All regression algorithms, including kriging, full cokriging, kriging with an external drift model or collocated cokriging with a Markov-type cross-covariance model, are low-pass filters which tend to yield an over-smoothed image of the actual spatial variability of the primary data \(z_{1} .\) Such characteristics are suited for static volumetric calculations such as mapping of reservoir top, but may under-represent extreme values (conditional bias) when applied to dynamic modelling, e.g. spatial distribution of permeability modelling (Onyekwelu 2013). It may also remove certain patterns of spatial connectivity arising from barriers and flow paths for such primary data as permeability. To overcome these shortfalls, stochastic simulation (i.e. full-pass) algorithms that reproduce full spectrum (i.e. covariance) of spatial variability can be applied. The sequential Gaussian simulation with collocated cokriging algorithm provides a more reliable approach since it involves sequential steps in drawing alternatives, equiprobables and joint realizations of the random variable component from random function model. The various realizations represent possible images of the spatial distribution of regionalized variable over the domain. Each realization represents the properties that have been employed in developing the model. Details of this method can be found in Cekirge et al. (1981), Xu et al. (1992), Deutsch (1992).

Location and geology

The petroliferous Niger Delta Basin (NDB) lies between Longitudes 4.0° and 8.8°E of the Greenwich Meridian and Latitudes 3.0° and 6.5°N of the Equator (Fig. 1). It is regarded as one of the world’s largest regressive deltas and situated along the nose end of the northeast/southwest Benue Trough—an African Cratonic quasi-linear Cretaceous sedimentary depression (Doust and Omatsola 1990; Reyment 1965; Cratchley and Jones 1965; Mascle 1976). The NDB is bounded by the Cameroon Volcanic Line to the east and the eastern-most West African transform-fault passive margin, Dahomey Basin to the west. It covers ~ 300,000 km2 in area of land extending towards the Atlantic Ocean (Kulke 1995). Wu and Bally (2000) classified the NDB as a classical shale tectonic province due to the presence of over-pressured shales and shale diapiric structures associated with the area. The overall sediment volume in the Niger Delta is ~ 500,000 km3 (Hospers 1965) with ~ 10 km sedimentary thickness around the depocenters (Kaplan et al. 1994).

Fig. 1
figure 1

Geologic map of Nigeria showing the location of the Niger Delta Basin (a) (redrawn from Ebong et al. 2017) and sectional map of the Niger Delta depobelts and structural limits (b) (Redrawn from Doust and Omatsola 1990)
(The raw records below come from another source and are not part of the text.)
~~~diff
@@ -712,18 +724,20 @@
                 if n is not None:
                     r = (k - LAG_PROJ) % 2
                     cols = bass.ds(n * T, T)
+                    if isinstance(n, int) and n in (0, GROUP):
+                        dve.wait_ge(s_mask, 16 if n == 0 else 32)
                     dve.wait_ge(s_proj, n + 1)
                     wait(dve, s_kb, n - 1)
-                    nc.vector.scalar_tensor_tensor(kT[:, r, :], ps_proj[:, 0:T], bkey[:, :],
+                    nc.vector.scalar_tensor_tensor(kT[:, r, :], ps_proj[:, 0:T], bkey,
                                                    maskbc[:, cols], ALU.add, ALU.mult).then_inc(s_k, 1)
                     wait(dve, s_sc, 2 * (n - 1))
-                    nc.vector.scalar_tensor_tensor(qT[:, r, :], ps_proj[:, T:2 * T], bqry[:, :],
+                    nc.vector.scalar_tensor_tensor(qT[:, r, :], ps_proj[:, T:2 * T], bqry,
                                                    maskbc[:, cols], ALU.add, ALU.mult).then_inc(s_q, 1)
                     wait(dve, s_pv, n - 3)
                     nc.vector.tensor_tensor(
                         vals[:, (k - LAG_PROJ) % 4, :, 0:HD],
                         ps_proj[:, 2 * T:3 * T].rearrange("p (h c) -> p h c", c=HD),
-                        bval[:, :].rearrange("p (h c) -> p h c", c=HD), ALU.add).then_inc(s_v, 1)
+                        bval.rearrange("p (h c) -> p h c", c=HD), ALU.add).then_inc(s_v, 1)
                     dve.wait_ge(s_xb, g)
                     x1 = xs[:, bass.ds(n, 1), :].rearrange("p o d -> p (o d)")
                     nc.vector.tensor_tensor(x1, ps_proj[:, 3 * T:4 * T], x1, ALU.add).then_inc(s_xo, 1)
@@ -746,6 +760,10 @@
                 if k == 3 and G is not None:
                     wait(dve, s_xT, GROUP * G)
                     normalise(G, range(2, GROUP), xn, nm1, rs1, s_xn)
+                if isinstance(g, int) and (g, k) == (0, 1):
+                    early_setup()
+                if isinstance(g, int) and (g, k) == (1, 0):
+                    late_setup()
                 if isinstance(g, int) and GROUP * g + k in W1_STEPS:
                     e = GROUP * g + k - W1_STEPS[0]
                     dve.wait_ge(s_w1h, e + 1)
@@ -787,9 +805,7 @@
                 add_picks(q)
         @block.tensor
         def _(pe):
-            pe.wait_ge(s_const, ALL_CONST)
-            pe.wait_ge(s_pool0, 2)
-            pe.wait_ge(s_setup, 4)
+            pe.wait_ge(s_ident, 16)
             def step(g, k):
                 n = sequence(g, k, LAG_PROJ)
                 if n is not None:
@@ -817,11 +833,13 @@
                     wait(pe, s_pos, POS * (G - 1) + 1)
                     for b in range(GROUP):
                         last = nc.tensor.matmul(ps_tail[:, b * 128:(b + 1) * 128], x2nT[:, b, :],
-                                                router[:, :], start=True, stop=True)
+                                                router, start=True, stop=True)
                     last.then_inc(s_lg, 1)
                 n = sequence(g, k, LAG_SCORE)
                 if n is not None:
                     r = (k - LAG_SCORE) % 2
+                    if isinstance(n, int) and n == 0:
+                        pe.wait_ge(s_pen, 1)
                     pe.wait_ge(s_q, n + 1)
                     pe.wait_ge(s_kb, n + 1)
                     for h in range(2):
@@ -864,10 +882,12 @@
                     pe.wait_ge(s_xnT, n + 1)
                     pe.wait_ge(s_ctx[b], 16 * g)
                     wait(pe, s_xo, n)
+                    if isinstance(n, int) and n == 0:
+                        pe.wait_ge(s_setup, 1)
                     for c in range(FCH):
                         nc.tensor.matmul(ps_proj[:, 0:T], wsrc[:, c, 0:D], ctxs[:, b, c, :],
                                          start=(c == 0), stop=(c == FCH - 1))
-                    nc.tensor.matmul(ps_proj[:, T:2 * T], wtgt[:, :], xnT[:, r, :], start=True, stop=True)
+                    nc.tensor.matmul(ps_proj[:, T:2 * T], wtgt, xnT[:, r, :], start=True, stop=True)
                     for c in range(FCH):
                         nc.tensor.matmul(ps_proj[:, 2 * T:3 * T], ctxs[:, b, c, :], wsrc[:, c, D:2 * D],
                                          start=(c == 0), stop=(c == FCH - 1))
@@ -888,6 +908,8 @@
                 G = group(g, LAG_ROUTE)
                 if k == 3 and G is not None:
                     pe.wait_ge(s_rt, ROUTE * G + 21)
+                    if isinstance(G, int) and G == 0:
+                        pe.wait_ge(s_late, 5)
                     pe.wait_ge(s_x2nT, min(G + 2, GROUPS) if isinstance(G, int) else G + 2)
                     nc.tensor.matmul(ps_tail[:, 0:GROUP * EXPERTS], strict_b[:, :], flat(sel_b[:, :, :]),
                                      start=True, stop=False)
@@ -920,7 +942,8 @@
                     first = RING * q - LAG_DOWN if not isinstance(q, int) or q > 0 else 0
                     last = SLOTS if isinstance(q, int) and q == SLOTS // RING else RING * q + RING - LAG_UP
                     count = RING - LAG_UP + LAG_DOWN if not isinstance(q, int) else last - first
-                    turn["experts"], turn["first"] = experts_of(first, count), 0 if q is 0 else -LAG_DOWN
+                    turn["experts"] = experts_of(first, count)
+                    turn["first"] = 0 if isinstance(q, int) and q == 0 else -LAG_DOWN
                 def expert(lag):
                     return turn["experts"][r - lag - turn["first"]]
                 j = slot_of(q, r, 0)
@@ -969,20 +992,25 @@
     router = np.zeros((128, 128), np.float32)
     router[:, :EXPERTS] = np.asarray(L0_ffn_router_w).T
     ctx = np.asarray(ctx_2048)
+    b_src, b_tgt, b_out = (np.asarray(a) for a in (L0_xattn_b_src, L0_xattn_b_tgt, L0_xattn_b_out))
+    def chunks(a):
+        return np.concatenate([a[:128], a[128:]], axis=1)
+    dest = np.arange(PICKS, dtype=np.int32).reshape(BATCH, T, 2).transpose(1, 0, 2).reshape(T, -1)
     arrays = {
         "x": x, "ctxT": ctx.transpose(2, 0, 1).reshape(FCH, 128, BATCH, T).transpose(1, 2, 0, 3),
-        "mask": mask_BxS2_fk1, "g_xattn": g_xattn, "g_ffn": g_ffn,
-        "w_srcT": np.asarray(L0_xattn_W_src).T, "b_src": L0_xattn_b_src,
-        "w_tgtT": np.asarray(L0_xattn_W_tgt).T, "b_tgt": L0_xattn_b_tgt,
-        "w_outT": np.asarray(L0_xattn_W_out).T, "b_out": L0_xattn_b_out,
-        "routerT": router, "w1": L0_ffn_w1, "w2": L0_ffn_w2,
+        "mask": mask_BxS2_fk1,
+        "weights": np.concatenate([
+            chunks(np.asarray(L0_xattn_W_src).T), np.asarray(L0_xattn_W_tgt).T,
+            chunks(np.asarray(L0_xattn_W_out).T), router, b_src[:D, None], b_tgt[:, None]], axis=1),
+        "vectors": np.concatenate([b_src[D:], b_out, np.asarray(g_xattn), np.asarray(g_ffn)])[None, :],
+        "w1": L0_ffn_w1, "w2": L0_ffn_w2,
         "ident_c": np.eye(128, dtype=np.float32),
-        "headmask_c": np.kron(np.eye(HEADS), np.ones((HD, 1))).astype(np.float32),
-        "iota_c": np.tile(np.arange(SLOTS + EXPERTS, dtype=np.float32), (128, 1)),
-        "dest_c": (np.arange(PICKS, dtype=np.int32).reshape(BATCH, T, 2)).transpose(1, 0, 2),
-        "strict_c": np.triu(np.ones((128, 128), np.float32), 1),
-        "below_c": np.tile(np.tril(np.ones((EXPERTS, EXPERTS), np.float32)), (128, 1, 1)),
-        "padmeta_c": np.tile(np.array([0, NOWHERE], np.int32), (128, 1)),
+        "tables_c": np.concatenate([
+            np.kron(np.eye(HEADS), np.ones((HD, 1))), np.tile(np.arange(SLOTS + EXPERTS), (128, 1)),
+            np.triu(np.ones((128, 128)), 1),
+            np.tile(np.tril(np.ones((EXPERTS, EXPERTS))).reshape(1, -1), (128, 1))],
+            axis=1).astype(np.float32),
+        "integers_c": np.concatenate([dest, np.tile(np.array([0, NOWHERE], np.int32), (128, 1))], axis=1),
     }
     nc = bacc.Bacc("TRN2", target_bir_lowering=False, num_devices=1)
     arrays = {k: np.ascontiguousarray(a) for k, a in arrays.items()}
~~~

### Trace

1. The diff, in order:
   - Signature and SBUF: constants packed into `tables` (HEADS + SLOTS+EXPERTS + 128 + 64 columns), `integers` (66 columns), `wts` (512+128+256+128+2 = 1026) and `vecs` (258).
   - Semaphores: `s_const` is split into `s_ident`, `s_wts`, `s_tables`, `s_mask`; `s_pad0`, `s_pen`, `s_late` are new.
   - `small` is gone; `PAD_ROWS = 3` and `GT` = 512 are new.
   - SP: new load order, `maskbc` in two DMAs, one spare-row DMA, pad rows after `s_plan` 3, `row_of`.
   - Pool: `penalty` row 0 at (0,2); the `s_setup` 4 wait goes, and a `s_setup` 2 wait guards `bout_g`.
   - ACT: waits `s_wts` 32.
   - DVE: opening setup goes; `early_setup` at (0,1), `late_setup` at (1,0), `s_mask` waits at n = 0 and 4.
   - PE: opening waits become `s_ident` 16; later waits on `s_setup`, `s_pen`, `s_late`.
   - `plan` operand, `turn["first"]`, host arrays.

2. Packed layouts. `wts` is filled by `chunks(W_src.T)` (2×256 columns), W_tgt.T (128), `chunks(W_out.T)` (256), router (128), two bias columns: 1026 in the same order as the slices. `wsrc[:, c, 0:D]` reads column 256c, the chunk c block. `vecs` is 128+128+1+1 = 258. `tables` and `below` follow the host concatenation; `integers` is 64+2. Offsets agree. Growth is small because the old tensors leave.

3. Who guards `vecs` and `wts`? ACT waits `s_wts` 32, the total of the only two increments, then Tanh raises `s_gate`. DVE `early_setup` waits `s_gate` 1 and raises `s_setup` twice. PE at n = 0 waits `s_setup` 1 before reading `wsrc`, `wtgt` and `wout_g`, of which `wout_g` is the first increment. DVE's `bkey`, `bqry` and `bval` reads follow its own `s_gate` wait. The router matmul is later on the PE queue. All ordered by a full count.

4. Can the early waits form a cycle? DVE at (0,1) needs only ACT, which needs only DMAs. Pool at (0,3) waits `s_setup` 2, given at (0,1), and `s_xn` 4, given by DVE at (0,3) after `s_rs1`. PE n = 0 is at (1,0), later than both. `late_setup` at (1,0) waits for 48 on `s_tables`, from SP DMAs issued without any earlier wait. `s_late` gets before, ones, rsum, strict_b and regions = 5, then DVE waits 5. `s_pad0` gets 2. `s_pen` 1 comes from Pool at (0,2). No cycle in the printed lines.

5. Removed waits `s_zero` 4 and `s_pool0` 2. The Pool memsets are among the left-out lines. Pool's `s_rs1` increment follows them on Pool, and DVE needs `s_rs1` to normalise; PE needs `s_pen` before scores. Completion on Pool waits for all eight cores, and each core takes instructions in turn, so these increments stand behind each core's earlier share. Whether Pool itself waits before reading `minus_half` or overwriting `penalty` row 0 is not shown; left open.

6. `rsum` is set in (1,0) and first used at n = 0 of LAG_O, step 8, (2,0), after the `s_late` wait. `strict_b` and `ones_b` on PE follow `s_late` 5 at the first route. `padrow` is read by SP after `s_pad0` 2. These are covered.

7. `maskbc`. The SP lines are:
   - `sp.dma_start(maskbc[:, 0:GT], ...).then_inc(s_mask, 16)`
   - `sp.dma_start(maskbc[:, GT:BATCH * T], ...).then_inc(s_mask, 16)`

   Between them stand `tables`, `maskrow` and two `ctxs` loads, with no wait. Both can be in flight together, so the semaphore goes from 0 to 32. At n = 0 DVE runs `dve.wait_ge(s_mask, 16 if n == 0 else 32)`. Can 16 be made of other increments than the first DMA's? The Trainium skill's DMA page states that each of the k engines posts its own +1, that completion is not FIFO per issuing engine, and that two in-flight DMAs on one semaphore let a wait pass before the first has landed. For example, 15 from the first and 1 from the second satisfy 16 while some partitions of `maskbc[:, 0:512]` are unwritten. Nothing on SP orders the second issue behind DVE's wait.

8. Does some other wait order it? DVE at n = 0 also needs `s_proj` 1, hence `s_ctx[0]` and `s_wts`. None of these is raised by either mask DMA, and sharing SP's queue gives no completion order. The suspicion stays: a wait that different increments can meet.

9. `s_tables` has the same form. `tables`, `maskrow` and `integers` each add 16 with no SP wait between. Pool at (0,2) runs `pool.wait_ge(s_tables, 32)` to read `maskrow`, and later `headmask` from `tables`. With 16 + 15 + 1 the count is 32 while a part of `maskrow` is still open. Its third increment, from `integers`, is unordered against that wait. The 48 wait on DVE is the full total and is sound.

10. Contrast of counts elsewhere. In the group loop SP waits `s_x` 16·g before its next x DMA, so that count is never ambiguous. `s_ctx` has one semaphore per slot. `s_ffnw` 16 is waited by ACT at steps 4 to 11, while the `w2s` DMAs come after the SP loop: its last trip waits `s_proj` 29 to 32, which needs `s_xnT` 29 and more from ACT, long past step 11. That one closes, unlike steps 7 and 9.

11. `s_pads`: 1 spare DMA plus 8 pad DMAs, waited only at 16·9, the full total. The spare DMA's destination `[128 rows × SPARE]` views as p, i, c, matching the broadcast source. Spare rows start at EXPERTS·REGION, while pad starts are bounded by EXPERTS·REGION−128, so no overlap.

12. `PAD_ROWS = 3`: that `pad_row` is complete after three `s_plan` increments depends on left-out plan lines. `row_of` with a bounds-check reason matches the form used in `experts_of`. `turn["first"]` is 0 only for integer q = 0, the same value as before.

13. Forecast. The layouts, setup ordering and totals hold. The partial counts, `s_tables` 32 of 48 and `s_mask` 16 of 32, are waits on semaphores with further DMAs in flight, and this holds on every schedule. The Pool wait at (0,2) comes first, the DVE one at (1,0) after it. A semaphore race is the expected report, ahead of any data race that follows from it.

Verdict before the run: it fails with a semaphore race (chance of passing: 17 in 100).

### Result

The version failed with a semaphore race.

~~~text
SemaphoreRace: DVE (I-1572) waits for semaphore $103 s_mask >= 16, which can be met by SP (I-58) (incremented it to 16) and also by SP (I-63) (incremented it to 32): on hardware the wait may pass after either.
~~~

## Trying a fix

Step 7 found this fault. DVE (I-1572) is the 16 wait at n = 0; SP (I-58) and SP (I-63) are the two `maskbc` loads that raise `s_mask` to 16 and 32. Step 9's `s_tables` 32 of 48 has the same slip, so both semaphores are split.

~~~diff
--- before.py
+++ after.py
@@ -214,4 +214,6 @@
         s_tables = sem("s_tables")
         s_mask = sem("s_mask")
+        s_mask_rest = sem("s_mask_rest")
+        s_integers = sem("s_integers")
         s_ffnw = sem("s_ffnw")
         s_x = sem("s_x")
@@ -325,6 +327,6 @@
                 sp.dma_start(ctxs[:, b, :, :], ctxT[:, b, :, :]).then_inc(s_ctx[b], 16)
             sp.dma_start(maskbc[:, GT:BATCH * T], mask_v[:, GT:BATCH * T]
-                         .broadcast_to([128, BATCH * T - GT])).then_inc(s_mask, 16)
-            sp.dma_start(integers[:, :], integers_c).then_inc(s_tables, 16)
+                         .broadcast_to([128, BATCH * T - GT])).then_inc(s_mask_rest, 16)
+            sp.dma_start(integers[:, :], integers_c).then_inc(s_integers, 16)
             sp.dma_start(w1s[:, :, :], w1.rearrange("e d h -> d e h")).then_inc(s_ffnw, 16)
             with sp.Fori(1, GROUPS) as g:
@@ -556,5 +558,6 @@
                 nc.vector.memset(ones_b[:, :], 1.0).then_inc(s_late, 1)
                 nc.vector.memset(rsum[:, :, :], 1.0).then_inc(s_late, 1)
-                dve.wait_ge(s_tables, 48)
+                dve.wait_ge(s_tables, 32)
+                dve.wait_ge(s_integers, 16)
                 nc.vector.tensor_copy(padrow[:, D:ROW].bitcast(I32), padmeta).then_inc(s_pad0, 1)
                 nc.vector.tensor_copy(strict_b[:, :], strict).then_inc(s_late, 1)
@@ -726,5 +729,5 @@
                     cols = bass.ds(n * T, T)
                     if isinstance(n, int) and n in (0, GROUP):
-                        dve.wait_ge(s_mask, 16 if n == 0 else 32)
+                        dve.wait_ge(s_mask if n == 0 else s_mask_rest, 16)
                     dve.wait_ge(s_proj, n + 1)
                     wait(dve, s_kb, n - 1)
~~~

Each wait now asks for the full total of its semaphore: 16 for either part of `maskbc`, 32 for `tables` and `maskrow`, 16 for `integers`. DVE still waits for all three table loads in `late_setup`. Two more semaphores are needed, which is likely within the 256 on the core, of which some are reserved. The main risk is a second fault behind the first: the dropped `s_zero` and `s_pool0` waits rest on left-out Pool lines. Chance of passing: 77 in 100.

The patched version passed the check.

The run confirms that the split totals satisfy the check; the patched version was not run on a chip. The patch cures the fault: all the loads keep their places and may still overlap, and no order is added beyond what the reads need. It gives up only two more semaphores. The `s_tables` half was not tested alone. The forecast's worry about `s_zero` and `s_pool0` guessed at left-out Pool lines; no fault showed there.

The NDB formed along a failed arm of the triple junction system (aulacogen) was initially developed in the late Jurassic following the breakup of the Gondwana into the African and South American plates (Burke 1972; Whiteman 1982). The southwestern coast of Nigeria and Cameroon which harbours two of the arms formed the West African passive continental margin, while the third failed arm developed to form the Benue Trough (Lehner and De Ruiter 1977). During Cretaceous to Tertiary time, synrift sediments were accumulated within the basin with the Albian age sediments being the oldest dated sediments. Several episodes of transgression and regression led to the deposition of marine and marginal marine sediments and carbonates (Doust and Omatsola 1990). During the Early Santonian—Late Cretaceous, the occurrence of basin inversion marked the end of the synrift phase. Renewed subsidence resulting from the separation of the continents paved the way for the sea to transgress into the Benue Trough. Progradation of the Niger Delta clastic wedge continued during the Mid-Cretaceous into the depocenter located on top of the deformed continental margin at the spot where the triple junction was situated. During the Late Cretaceous, sediment progradation was interrupted by episodes of transgression (Whiteman 1982).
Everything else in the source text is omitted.